In this section, we show 4 complementary methods to determine whether your data follow a normal distribution in R.

Histogram

A histogram displays the spread and shape of a distribution, so it is a good starting point to evaluate normality. Let's have a look at the histogram of a distribution that we would expect to follow a normal distribution, the height of 1,000 adults in cm:

The normal curve with the corresponding mean and variance has been added to the histogram. The histogram follows the normal curve so the data seems to follow a normal distribution.

Below the minimal code for a histogram in R with the dataset iris:

data(iris)  hist(iris$Sepal.Length)

In {ggplot2}:

ggplot(iris) +    aes(x = Sepal.Length) +    geom_histogram()

Histograms are however not sufficient, particularily in the case of small samples because the number of bins greatly change its appearance. Histograms are not recommended when the number of observations is less than 20 because it does not always correctly illustrate the distribution. See two examples below with dataset of 10 and 12 observations:

Can you tell whether these datasets follow a normal distribution? Suprisingly, both follow a normal distribution!

Density plot

Density plots also provide a visual judgment about whether the data follow a normal distribution. They are similar to histograms as they also allow to analyze the spread and the shape of the distribution. However, they are a smoothed version of the histogram. Here is the density plot drawn from the dataset on the height of the 12 adults discussed above:

plot(density(dat_hist$value))

In {ggpubr}:

library("ggpubr") # package must be installed first  ggdensity(dat_hist$value,    main = "Density plot of adult height",    xlab = "Height (cm)"  )

Since it is hard to test for normality from histograms and density plots only, it is recommended to corroborate these graphs with a QQ-plot. QQ-plot, also known as normality plot, is the third method presented to evaluate normality.

QQ-plot

Like histograms and density plots, QQ-plots allow to visually evaluate the normality assumption.

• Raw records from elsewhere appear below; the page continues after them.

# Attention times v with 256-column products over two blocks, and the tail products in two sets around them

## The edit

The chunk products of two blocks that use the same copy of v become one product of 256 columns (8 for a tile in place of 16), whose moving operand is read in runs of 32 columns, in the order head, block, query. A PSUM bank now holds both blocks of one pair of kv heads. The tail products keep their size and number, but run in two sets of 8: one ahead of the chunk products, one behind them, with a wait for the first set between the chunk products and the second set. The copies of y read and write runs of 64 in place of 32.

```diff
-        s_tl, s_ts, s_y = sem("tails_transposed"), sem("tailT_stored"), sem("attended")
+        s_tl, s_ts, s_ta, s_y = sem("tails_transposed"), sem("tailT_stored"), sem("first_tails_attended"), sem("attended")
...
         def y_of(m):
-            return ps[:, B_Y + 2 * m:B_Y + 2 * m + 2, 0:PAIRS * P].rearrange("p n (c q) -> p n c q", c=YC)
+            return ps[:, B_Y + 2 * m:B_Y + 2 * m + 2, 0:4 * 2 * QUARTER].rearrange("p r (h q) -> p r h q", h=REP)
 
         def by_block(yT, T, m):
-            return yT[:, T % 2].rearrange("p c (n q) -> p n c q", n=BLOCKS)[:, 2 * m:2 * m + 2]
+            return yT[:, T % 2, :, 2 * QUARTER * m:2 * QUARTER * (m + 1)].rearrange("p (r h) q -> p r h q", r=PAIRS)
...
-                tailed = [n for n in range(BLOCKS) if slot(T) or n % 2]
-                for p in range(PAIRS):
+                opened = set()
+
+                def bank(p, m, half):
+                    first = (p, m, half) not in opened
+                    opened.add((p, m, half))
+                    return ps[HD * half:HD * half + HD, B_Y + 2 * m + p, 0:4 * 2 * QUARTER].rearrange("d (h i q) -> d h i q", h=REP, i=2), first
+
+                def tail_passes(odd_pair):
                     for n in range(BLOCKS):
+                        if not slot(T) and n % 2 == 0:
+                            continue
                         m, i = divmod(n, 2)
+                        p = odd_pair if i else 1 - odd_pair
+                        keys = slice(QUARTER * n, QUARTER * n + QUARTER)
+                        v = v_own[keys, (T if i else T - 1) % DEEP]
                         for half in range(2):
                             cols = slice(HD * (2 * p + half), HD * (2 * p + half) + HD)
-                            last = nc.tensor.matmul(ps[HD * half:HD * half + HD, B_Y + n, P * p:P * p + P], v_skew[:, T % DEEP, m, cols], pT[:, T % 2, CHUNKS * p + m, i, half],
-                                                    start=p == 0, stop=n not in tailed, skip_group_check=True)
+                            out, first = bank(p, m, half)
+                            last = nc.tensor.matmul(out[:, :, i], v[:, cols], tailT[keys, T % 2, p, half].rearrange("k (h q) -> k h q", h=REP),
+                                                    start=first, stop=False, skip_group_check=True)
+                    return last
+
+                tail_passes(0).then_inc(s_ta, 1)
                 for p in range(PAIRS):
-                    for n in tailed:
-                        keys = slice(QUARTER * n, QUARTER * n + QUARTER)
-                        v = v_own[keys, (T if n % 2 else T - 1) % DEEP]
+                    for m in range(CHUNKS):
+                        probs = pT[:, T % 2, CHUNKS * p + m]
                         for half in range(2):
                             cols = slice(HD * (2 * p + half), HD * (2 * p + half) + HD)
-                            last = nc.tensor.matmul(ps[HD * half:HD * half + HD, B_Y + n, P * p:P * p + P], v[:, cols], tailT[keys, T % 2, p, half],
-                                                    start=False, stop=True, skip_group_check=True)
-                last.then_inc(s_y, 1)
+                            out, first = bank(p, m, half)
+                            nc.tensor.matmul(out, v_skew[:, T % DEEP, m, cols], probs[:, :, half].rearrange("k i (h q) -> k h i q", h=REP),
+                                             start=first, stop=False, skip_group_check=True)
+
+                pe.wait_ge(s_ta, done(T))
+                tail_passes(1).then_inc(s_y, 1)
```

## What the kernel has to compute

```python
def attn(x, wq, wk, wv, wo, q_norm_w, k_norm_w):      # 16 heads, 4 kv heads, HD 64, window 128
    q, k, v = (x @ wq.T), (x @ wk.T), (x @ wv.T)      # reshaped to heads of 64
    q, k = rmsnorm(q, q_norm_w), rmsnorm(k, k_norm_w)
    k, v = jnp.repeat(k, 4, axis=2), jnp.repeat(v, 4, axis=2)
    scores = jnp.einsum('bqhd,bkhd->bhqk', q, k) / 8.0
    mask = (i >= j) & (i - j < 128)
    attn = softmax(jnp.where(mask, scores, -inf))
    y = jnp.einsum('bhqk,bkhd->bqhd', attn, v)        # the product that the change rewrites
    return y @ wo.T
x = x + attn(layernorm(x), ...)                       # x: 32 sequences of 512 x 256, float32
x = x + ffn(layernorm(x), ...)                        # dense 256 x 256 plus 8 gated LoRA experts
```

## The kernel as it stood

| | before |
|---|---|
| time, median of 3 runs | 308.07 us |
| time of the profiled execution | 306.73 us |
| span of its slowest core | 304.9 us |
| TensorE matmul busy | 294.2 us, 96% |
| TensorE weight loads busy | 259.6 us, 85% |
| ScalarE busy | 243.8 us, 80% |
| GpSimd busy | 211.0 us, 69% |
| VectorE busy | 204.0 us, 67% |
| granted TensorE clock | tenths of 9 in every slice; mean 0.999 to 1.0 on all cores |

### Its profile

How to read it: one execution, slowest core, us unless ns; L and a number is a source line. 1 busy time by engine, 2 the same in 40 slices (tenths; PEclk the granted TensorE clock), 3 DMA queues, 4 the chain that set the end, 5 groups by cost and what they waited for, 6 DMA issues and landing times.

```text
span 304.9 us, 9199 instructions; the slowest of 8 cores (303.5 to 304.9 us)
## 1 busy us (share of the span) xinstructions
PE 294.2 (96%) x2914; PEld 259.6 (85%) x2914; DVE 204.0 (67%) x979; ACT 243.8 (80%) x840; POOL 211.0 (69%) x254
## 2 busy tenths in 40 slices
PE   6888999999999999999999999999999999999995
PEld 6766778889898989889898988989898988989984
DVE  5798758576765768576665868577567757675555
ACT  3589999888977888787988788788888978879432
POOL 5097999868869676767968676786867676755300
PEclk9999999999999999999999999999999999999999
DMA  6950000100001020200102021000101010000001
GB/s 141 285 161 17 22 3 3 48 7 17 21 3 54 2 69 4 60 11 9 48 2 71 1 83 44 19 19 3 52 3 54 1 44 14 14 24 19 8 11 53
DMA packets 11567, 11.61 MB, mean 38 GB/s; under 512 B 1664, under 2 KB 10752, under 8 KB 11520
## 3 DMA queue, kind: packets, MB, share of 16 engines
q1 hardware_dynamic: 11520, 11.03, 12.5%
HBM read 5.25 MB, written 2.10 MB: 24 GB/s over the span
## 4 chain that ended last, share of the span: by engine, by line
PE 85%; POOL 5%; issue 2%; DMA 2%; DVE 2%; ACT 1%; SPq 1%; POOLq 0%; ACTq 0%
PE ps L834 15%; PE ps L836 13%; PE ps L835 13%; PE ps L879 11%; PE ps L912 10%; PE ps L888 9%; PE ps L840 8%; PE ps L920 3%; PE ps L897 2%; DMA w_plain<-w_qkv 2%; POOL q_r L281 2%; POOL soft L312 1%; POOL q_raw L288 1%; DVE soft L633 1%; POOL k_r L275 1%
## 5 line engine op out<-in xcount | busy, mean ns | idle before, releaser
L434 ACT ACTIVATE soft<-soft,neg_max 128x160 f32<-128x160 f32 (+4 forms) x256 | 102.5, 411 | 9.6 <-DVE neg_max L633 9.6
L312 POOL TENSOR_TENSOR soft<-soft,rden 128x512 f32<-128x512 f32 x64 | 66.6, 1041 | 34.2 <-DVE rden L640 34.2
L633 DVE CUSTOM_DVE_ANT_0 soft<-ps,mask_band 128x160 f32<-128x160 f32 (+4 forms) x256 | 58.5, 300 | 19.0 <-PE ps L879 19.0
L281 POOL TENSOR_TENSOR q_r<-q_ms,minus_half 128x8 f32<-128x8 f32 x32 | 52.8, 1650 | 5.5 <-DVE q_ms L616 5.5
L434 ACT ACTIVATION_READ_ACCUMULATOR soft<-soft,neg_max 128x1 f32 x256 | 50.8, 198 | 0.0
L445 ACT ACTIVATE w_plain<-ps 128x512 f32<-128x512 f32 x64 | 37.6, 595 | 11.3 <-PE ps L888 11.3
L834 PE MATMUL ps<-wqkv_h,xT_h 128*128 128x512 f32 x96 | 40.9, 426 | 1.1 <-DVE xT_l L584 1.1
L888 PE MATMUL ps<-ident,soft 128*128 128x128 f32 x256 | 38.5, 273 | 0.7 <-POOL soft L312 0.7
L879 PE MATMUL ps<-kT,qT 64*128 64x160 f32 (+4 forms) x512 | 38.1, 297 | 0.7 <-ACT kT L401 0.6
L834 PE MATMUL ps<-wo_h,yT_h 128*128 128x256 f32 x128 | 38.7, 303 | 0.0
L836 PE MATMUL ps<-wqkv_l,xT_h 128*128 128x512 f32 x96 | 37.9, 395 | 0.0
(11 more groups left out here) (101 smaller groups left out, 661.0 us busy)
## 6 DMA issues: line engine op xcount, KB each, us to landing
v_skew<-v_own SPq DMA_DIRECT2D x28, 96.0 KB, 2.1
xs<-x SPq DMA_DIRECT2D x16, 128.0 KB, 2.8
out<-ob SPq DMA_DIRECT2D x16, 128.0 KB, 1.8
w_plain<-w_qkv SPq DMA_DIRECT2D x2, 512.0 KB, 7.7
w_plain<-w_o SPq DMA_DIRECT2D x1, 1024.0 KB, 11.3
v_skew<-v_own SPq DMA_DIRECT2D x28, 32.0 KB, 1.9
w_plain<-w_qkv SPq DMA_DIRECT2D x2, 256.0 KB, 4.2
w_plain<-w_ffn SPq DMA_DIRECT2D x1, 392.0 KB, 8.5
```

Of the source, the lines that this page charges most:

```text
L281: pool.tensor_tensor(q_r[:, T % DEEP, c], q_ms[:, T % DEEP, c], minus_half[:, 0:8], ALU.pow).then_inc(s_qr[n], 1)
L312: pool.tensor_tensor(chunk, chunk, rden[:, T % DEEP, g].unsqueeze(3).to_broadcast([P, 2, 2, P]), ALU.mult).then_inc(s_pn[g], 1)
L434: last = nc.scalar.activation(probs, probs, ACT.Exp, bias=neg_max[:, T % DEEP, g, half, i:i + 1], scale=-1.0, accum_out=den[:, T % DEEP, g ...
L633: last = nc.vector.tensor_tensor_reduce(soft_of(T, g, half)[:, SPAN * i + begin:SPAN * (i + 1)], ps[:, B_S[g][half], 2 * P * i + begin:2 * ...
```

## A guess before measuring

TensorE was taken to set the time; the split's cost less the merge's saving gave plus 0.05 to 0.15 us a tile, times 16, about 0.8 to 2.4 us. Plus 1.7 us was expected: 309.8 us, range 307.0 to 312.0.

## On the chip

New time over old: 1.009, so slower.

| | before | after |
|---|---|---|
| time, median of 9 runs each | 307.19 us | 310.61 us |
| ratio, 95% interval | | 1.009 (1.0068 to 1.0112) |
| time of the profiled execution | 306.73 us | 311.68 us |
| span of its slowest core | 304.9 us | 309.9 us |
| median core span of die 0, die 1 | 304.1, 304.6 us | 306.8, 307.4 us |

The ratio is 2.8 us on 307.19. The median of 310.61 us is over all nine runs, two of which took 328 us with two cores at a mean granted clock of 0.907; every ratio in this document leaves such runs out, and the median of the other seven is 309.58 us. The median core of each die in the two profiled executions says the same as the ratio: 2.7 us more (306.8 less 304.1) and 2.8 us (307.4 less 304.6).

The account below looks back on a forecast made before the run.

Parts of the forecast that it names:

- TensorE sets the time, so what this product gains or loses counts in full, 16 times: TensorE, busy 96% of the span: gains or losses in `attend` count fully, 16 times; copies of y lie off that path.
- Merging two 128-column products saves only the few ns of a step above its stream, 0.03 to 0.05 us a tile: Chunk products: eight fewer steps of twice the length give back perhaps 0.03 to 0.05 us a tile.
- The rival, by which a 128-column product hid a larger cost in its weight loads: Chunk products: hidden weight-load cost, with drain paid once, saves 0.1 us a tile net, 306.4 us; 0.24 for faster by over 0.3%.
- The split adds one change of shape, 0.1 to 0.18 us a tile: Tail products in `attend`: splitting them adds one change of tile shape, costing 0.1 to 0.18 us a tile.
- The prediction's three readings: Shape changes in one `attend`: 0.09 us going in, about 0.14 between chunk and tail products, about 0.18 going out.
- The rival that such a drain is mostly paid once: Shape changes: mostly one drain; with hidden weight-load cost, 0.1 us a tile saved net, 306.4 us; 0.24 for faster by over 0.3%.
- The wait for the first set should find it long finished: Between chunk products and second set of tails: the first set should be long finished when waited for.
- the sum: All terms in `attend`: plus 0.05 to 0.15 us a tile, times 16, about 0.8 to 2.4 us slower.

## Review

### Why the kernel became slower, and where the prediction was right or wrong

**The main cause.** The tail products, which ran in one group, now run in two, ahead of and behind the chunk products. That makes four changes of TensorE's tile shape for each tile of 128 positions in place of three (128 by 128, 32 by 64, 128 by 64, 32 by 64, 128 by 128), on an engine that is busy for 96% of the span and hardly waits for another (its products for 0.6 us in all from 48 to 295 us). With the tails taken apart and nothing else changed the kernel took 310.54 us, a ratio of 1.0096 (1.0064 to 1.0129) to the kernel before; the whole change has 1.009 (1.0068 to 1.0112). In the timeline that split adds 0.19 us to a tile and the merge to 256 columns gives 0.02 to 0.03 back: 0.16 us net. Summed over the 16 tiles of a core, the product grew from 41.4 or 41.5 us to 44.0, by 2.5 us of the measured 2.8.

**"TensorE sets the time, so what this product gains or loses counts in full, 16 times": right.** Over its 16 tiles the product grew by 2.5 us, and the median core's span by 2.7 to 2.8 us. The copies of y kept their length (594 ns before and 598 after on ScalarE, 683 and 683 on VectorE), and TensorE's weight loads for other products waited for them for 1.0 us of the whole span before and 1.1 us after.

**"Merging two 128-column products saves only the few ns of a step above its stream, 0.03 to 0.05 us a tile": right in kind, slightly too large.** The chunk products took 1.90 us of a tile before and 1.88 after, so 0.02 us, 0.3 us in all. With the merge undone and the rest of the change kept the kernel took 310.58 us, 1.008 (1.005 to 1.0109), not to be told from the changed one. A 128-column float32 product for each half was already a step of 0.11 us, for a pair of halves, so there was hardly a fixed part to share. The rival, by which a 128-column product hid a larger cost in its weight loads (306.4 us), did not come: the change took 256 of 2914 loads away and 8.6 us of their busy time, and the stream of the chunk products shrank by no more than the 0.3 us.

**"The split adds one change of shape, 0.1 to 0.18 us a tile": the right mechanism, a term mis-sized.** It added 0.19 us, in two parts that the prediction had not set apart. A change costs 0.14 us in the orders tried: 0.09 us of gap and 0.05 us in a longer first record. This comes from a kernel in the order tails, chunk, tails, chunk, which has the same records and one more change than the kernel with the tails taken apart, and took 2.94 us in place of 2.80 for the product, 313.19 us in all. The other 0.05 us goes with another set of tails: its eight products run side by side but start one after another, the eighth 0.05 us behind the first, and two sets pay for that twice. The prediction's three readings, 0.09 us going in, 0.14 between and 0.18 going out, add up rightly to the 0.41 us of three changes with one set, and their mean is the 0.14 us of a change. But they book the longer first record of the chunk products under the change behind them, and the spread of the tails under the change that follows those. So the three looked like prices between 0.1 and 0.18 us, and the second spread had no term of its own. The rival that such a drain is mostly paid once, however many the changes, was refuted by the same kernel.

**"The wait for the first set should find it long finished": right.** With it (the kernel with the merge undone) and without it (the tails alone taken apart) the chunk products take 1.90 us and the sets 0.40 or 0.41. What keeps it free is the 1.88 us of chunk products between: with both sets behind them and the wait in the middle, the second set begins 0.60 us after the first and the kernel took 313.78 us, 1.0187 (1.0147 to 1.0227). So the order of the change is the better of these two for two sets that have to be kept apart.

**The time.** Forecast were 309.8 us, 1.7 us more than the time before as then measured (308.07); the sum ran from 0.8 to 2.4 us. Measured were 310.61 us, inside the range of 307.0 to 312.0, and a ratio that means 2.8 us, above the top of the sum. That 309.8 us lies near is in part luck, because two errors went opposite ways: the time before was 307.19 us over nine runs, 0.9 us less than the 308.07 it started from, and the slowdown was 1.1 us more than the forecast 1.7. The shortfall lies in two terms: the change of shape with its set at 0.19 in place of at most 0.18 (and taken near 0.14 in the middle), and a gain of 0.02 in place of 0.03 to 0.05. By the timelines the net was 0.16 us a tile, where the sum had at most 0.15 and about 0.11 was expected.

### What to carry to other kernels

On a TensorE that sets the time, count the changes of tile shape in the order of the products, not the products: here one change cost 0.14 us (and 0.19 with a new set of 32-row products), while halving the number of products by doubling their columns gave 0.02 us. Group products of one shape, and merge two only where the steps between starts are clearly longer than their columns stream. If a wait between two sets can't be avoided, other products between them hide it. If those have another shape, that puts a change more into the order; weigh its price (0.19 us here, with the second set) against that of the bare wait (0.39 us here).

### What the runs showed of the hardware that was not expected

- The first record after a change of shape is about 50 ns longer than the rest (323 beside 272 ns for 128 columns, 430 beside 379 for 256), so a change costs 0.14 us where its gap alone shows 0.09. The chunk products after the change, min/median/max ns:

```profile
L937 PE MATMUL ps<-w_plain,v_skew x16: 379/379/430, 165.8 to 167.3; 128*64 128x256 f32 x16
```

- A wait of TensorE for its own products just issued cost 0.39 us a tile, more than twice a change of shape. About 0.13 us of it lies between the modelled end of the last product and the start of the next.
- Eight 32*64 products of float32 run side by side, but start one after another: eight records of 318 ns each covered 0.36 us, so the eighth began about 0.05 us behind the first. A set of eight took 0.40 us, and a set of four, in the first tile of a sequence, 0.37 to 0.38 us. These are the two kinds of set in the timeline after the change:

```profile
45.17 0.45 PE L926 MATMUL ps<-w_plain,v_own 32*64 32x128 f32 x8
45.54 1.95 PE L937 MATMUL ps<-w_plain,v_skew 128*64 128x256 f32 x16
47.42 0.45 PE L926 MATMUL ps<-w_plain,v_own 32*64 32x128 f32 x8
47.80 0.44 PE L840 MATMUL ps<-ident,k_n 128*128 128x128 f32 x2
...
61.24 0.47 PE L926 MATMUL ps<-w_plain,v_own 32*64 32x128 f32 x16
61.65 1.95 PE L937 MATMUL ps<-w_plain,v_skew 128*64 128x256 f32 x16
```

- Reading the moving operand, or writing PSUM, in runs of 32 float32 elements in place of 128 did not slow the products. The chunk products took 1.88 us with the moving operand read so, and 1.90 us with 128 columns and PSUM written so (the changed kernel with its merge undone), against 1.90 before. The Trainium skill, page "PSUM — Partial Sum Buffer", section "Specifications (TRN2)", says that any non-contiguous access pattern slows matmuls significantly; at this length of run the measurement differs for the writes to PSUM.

Here is the QQ-plot drawn from the dataset on the height of the 12 adults discussed above:

library(car)  qqPlot(dat_hist$value)

## [1] 12  2

In {ggpubr}:

library(ggpubr)  ggqqplot(dat_hist$value)

Instead of looking at the spread of the data (as it is the case with histograms and density plots), with QQ-plots we only need to ascertain whether the data points follow the line (sometimes referred as Henry's line).

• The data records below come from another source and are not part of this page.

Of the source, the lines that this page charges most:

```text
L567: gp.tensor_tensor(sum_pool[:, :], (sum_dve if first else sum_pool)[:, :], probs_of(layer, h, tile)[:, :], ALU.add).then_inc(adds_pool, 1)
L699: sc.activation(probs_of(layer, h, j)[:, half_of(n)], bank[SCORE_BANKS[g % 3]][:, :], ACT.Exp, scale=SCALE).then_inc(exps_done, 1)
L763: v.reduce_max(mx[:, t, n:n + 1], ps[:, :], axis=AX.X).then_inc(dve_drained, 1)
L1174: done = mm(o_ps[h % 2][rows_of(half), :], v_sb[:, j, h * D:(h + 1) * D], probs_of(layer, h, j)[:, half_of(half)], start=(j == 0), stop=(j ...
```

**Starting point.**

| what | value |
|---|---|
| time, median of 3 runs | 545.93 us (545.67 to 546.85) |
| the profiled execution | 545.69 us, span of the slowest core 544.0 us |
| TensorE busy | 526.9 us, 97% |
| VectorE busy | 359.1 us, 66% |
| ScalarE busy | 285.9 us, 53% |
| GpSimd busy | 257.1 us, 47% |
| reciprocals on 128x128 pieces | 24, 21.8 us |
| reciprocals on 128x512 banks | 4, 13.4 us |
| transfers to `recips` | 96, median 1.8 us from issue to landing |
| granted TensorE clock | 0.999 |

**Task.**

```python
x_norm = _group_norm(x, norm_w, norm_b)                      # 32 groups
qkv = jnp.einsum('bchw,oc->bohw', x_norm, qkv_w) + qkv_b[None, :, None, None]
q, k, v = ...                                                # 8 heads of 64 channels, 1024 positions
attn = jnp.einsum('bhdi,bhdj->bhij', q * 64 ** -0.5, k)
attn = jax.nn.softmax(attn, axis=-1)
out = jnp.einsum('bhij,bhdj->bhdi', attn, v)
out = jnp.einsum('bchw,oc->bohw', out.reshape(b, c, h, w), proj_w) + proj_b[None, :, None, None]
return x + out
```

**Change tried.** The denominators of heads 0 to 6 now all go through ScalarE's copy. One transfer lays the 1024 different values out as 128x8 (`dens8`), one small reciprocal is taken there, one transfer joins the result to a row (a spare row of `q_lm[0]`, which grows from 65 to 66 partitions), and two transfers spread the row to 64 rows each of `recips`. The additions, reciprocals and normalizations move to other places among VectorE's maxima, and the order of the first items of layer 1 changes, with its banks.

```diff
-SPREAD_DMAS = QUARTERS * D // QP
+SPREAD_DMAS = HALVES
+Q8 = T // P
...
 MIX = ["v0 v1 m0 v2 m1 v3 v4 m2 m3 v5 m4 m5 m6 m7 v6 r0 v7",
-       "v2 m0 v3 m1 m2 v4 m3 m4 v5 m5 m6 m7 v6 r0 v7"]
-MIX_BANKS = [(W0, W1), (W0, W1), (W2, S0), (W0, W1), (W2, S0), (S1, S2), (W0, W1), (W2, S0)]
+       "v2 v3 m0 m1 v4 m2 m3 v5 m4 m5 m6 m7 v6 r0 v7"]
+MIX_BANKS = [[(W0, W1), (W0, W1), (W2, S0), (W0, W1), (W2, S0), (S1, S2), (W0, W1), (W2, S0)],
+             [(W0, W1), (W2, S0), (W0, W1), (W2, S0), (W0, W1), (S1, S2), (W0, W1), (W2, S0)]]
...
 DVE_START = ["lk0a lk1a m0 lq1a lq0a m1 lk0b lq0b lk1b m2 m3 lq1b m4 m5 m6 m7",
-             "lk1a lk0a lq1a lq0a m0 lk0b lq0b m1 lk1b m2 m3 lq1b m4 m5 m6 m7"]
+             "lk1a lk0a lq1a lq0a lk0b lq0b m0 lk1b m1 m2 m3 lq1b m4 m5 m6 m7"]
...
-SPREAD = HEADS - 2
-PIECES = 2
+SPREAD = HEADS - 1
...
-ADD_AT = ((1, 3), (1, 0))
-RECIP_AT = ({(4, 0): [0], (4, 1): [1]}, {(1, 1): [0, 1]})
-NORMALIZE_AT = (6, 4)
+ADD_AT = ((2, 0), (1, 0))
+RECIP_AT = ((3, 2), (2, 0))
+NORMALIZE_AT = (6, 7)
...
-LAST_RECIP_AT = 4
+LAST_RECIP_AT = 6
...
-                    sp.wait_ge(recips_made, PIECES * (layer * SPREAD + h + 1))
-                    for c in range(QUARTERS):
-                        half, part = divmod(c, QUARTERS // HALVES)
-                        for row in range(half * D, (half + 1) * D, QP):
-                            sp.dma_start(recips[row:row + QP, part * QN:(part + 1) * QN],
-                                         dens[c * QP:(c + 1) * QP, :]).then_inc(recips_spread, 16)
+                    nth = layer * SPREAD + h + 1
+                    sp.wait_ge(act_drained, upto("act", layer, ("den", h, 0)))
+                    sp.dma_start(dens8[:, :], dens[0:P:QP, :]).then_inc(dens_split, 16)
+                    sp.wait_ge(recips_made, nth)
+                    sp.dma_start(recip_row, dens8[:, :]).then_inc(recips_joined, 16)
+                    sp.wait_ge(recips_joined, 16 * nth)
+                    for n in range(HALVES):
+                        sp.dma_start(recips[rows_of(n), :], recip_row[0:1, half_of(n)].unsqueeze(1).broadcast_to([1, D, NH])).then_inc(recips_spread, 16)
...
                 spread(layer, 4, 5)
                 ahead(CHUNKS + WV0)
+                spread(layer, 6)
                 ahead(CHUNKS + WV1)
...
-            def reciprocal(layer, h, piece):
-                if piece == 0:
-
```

If points are close to the reference line and within the confidence bands, the normality assumption can be considered as met. The bigger the deviation between the points and the reference line and the more they lie outside the confidence bands, the less likely that the normality condition is met. The height of these 12 adults seem to follow a normal distribution because all points lie within the confidence bands.

When facing a non-normal distribution as shown by the QQ-plot below (systematic departure from the reference line), the first step is usually to apply the logarithm transformation on the data and recheck to see whether the log-transformed data are normally distributed. Applying the logarithm transformation can be done with the log() function.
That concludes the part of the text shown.